Biogen isn’t scheduled to submit its initial proposal for the study to FDA until October. The Massachusetts-based company said in a statement that large Alzheimer’s trials often take six or seven years and that FDA-mandated studies can take even longer.
“We are working with urgency and putting resources and plans in place,” to complete the trial ahead of schedule, the company stated.

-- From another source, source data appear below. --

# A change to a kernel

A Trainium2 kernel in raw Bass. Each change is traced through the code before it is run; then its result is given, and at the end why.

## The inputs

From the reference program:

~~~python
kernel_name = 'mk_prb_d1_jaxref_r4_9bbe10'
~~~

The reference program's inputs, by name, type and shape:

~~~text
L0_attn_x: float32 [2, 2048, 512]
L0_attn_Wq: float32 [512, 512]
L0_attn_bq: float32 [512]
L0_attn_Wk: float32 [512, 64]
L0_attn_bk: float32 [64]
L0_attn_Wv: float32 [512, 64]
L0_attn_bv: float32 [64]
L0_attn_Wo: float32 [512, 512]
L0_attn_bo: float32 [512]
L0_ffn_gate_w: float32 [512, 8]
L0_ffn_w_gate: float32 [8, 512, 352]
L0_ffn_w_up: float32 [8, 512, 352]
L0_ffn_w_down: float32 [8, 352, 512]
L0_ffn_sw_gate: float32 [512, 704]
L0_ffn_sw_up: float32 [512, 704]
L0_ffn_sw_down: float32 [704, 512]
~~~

Meanwhile, Alzheimer’s specialists like Dr. Samuel Gandy are seeing patients in other drug studies ask about dropping out so they can get Aduhelm.
“They’ve all said, ‘You know, I can’t stand the idea of being on placebo,’” said Gandy, who has heard from more than 20 families interested in the drug at New York’s Mount Sinai hospital.
After he explained the drug’s unknown benefits and potential side effects — including brain swelling and bleeding — several decided against it. But other patients remain interested.
Post-approval studies have become an increasingly common FDA requirement since the 1990s, as regulators have accelerated their reviews of drugs for HIV, cancer and other deadly diseases. But the agency’s mixed record of tracking those requirements and penalizing companies that don’t meet them has been chronicled in government and academic studies.
The case of a widely debated drug for muscular dystrophy illustrates how the system can go awry.
In 2016, the FDA approved the first-of-a-kind drug from Sarepta Therapeutics based on preliminary results that it might help treat the degenerative disease by boosting a muscle-building protein.
As with Aduhelm, the approval was opposed by FDA’s outside advisers who said there was scant evidence the drug actually improved patient health or quality of life. But the FDA granted approval on the condition that Sarepta complete a confirmatory study by May 2021.
The trial, though, is still getting underway after “multiple challenges in the overall planning and startup,” according to the FDA’s website. The new target date is 2026, a decade after the drug was allowed on the market.
A Sarepta spokeswoman said the company spent years negotiating study details with the FDA, which required testing a higher dose.
In the meantime, Sarepta has won approval for two other dystrophy drugs based on similar results that also require follow-up trials, which the company says are already well underway.
“The FDA took a risk with Sarepta and I think they’re being burned by it now,” said Dr. Joseph Ross of Yale.
Ross and his colleagues have shown that at least a quarter of follow-up results never get published, leaving questions for physicians and patients.
The results from Biogen’s two Aduhelm studies have yet to appear in a medical journal. The company says it is “working diligently to publish our data.”